Re: [PATCH v3] usb: gadget: u_ether: Use __netif_rx() in rx_callback()

Hubert Wiśniewski <hubert.wisniewski.25632@xxxxxxxxx> · Tue, 01 Oct 2024 16:06:57 +0200

On Fri, 2024-09-27 at 16:12 +0200, Sebastian Andrzej Siewior wrote:
> On 2024-09-27 15:33:35 [+0200], Hubert Wiśniewski wrote:
> > On Thu, 2024-09-26 at 21:39 +0200, Hubert Wiśniewski wrote:
> > > I'm a bit at loss here. The deadlock seems to be unrelated to netif_rx()
> > > (which is not being called in the interrupt context after all), yet
> > > replacing it with __netif_rx() fixes the lockup (though a warning is still
> > > generated, which suggests that the patch does not completely fix the
> > > issue).
> > 
> > Well, never mind. After some investigation, I think the problem is as
> > follows:
> > 
> > 1. musb_g_giveback() releases the musb lock using spin_unlock().
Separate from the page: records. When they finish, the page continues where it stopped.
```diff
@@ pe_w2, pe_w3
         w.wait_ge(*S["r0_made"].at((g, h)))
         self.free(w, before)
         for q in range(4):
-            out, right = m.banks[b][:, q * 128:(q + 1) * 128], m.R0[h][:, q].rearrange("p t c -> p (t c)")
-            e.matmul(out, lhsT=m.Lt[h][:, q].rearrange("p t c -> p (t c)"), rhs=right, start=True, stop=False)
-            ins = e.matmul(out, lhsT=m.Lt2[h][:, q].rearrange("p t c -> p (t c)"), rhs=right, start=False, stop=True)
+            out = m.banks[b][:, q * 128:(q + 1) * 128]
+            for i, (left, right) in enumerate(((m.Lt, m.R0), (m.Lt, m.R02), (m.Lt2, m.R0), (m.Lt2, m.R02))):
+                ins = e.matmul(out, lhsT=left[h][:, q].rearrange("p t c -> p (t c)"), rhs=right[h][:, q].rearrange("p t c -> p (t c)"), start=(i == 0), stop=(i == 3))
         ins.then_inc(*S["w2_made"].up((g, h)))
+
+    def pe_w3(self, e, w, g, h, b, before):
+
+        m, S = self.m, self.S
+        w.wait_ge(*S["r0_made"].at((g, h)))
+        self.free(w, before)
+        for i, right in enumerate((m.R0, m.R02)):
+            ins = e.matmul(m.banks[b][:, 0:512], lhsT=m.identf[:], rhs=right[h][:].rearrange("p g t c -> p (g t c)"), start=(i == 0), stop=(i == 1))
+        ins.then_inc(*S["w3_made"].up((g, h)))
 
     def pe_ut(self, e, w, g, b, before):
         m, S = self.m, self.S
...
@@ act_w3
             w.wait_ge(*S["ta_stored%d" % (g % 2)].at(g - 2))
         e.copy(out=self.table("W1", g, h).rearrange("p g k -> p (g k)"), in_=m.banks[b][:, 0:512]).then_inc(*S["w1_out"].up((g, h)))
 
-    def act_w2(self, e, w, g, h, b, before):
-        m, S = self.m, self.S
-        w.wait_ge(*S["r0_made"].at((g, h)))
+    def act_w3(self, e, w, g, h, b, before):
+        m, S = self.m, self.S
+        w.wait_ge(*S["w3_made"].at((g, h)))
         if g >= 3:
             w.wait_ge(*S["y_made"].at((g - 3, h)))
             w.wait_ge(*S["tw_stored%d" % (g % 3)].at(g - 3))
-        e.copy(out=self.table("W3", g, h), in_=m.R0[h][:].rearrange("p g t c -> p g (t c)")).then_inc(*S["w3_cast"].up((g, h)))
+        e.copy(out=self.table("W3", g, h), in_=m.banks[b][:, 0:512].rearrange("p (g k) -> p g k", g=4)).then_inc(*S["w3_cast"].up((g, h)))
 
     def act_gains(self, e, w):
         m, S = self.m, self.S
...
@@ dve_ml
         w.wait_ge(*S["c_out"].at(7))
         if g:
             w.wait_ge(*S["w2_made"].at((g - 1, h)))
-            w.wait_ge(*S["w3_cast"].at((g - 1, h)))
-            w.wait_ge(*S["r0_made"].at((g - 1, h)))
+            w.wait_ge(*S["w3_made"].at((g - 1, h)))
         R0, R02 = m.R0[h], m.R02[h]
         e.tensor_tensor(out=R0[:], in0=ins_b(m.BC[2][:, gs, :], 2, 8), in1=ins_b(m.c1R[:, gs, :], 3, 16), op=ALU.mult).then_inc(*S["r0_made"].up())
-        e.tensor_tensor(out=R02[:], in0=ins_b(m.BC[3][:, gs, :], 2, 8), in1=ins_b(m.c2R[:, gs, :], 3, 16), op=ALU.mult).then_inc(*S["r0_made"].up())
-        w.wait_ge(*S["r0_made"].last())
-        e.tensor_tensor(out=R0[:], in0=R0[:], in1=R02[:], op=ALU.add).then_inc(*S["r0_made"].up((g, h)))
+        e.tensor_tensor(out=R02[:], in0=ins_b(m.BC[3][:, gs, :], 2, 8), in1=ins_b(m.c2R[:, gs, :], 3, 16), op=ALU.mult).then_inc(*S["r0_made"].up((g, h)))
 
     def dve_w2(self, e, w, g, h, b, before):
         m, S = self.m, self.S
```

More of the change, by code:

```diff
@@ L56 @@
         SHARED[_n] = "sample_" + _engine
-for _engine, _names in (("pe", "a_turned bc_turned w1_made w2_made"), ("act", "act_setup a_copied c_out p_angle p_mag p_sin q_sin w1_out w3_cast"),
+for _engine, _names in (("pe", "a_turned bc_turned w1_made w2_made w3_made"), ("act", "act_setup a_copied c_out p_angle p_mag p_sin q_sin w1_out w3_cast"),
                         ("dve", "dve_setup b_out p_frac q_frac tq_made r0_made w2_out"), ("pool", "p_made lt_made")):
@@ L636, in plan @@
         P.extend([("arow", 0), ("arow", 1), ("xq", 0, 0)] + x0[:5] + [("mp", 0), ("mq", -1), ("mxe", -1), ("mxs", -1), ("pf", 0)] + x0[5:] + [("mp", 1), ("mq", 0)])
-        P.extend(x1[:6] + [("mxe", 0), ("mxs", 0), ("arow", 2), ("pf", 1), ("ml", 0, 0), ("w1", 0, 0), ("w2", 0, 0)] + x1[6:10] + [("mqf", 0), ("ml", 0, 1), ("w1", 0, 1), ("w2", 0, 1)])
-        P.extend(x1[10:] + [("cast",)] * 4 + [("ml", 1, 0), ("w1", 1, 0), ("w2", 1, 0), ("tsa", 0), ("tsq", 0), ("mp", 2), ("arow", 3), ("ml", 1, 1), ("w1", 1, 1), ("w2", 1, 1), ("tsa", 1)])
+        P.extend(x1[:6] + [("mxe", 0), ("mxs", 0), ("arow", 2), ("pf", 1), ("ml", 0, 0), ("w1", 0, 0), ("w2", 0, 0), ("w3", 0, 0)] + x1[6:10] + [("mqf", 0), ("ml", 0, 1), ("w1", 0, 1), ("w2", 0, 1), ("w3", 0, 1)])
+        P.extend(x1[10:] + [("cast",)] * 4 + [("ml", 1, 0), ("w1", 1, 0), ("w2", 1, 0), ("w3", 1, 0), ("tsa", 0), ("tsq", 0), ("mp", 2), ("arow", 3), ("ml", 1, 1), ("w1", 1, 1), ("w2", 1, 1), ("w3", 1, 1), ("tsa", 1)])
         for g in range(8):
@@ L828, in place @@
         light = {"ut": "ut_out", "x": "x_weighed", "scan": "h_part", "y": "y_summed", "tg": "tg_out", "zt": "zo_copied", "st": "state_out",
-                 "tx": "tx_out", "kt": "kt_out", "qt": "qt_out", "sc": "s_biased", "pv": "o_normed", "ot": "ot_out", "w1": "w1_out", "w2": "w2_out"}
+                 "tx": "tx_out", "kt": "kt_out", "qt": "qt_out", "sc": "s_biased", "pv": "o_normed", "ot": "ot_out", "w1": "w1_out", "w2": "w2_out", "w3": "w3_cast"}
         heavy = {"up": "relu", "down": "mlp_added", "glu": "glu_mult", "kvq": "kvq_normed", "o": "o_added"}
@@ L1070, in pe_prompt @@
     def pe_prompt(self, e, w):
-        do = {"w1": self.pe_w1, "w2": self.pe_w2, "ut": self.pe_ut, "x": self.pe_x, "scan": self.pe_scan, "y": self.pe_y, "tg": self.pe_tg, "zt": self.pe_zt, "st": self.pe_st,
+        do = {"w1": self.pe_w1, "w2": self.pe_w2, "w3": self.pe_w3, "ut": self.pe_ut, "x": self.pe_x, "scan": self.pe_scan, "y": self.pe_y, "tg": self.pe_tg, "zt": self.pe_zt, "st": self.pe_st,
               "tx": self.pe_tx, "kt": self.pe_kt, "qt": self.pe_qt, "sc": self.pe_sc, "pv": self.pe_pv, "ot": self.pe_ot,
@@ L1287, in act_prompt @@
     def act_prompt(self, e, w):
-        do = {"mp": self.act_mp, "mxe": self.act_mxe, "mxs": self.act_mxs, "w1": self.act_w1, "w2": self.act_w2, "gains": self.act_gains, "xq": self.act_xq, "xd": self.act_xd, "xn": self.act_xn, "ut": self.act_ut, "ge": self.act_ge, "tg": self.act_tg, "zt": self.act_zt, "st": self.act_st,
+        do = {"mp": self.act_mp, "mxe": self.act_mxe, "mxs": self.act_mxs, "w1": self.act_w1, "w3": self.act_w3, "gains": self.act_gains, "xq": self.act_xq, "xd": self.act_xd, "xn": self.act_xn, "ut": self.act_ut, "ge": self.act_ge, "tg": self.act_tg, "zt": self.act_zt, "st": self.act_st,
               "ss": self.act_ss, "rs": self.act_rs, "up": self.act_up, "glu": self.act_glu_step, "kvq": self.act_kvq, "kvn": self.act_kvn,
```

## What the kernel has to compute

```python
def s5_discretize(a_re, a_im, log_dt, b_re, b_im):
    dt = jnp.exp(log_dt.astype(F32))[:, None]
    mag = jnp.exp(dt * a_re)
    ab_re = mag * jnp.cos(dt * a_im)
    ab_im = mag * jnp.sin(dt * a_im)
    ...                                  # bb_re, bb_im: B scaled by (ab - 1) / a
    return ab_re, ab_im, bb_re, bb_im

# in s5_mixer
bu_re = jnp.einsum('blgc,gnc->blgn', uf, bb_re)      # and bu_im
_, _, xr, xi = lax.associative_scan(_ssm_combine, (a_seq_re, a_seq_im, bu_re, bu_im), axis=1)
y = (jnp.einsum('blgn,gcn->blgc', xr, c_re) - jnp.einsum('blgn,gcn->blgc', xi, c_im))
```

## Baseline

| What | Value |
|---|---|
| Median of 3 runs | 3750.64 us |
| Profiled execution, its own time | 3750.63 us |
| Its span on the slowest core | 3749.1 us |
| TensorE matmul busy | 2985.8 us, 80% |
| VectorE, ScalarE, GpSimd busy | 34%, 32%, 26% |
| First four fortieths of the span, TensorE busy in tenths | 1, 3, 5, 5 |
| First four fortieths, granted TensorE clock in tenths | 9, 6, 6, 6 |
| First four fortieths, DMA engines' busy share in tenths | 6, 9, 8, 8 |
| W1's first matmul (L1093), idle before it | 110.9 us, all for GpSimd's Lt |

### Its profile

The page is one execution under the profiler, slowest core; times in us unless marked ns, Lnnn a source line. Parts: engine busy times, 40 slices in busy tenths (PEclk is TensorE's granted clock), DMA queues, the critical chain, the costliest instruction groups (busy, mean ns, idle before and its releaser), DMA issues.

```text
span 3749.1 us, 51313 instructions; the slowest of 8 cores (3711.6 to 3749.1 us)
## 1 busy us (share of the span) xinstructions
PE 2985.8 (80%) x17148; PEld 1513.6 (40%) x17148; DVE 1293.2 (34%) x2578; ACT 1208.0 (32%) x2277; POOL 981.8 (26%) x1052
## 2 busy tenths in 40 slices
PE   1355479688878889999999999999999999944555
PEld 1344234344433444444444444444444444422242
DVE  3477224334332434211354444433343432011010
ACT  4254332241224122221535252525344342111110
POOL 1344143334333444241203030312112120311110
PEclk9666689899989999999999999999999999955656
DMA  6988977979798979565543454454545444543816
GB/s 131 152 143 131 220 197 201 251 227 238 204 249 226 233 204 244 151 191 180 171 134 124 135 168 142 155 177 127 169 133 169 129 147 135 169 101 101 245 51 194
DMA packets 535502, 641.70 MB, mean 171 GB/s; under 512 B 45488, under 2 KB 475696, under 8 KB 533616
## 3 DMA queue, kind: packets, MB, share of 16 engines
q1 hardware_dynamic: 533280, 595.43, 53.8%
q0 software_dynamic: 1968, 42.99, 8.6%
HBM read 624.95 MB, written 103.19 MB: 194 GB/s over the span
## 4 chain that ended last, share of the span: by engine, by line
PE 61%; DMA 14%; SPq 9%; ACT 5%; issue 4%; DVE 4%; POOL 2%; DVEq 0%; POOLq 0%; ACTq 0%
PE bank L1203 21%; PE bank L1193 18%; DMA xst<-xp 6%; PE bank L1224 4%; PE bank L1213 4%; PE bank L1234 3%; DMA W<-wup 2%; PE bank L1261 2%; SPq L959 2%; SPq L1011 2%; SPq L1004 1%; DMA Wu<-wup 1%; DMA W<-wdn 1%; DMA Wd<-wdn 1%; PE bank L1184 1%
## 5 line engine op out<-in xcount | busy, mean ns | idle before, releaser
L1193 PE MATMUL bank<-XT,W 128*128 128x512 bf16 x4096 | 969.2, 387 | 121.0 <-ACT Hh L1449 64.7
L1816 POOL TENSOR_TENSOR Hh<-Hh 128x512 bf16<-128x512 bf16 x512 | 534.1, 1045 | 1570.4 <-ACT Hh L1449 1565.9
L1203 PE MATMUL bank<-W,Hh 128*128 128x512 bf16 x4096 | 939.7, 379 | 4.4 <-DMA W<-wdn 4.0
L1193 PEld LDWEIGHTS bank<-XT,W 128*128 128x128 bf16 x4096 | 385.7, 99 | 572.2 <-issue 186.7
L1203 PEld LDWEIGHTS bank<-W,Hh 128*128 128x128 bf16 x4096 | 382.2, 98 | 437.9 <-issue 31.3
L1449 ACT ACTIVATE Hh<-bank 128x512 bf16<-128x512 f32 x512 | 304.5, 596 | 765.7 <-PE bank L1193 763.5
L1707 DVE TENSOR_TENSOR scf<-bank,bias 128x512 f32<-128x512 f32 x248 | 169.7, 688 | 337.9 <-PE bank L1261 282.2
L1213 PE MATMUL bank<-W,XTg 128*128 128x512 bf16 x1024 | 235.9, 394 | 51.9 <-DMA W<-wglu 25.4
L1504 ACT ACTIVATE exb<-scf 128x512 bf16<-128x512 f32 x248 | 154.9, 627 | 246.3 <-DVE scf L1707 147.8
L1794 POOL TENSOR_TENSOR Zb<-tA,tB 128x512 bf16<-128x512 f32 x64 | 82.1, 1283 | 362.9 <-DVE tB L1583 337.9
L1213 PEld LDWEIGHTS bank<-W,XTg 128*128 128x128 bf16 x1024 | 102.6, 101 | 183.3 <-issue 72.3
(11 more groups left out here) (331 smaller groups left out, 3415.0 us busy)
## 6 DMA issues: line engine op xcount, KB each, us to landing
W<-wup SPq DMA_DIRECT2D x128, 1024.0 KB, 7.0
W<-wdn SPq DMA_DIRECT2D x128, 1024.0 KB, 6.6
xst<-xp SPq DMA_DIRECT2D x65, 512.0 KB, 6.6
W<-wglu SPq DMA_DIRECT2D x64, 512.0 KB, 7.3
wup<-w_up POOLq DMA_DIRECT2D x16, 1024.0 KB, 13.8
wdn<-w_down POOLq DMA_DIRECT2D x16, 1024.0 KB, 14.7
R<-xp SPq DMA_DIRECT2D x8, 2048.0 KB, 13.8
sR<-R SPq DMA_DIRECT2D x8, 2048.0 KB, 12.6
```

The lock
> > is now released, but hardirqs are still disabled.
> > 
> > 2. Then, usb_gadget_giveback_request() is called, which in turn calls
> > rx_complete(). This does not happen in the interrupt context, so netif_rx()
> > disables bottom havles, then enables them using local_bh_enable().
> > 
> > 3. This leads to calling __local_bh_enable_ip(), which gives off a warning
> > (the first backtrace) that hardirqs are disabled. Then, hardirqs are
> > disabled (again?), and then enabled (as they should have been in the first
> > place).
> > 
> > 4. After usb_gadget_giveback_request() returns, musb_g_giveback() acquires
> > the musb lock using spin_lock(). This does not disable hardirqs, so they
> > are still enabled.
> > 
> > 5. While the musb lock is acquired, an interrupt occurs. It is handled by
> > dsps_interrupt(), which acquires the musb lock. A deadlock occurs.
> 
> This all makes sense so far.

I have done more testing on this. It seems that this deadlock possibility
reported by lockdep is not the cause, but just a symptom.
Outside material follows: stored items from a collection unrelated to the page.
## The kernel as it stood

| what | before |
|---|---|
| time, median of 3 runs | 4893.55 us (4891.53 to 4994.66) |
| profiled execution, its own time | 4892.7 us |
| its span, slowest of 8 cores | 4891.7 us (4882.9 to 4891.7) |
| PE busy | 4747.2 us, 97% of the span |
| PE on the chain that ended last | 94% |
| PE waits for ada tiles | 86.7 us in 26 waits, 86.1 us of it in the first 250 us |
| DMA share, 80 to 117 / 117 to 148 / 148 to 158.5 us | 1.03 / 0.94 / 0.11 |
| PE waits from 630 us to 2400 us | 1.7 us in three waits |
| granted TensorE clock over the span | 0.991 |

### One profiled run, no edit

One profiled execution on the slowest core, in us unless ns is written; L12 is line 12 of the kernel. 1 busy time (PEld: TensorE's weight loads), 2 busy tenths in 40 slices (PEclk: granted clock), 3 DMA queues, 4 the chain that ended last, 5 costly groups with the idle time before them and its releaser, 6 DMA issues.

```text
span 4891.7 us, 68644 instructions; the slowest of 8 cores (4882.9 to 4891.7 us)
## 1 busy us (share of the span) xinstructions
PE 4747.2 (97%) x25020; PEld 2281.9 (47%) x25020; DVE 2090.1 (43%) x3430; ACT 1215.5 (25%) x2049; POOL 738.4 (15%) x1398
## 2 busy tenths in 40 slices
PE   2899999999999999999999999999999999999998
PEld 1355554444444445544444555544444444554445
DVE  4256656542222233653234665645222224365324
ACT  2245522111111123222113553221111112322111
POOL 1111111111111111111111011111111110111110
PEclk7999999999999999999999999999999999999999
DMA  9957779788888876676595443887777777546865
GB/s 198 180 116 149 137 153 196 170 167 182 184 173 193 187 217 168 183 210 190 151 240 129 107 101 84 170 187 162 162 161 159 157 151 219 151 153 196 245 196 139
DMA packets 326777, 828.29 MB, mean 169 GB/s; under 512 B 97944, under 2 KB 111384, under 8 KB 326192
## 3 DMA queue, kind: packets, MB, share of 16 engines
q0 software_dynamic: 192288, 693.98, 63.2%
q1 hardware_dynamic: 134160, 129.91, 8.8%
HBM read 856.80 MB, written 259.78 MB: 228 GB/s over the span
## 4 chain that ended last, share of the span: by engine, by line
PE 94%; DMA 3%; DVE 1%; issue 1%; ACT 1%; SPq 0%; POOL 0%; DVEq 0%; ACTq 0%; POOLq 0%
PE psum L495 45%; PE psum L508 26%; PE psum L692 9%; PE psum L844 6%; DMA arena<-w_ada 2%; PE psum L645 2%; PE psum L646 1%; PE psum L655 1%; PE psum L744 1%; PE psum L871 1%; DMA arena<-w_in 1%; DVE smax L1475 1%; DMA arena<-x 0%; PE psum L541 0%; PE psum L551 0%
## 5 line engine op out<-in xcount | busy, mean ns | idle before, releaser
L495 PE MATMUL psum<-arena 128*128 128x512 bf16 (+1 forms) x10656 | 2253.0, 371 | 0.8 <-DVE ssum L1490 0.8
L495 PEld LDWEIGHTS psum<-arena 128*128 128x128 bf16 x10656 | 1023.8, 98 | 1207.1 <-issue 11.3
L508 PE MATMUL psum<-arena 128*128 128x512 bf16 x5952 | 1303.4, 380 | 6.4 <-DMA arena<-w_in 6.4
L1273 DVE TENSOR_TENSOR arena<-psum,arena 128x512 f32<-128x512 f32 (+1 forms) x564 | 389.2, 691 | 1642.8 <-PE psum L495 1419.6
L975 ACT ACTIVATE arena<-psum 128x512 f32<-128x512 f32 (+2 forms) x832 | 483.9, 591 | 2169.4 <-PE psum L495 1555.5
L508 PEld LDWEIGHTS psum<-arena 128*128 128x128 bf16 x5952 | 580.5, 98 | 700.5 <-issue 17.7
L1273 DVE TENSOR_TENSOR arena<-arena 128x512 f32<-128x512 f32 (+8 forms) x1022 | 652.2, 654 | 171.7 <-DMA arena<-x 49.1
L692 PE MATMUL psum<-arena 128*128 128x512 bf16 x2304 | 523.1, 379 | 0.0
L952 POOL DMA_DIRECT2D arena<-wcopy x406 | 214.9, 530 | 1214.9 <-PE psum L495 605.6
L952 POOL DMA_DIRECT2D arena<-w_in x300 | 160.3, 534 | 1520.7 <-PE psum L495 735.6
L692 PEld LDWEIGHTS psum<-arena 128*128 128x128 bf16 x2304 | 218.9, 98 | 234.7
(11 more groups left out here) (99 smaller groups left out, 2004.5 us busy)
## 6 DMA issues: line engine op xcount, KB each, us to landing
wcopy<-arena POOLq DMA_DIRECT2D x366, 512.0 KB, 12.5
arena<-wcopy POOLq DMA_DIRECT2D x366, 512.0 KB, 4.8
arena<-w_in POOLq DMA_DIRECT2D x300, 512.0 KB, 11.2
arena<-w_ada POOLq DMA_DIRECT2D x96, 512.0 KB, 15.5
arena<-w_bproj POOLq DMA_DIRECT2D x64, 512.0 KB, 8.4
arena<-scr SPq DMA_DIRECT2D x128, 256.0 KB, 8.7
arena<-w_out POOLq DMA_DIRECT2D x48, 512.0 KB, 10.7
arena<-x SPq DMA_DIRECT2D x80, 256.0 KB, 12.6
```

For now, my conclusion is that the problem lies in the MUSB gadget driver
itself. Interrupts (in peripheral mode) on Rx endpoints are handled by
musb_g_rx(), which pulls requests from EP request queue. If there is no
request queued, it just returns without clearing the RXPKTRDY flag in the
RXCSR register (but the interrupt flag in the glue layer register has been
already cleared by the glue layer IRQ handler). This makes the received
packet wait for the next interrupt. If the Rx FIFO is full, no more packets
are received and no more interrupts are generated. The EP stays locked up
forever (or until the RXPKTRDY flag is cleared manually :)).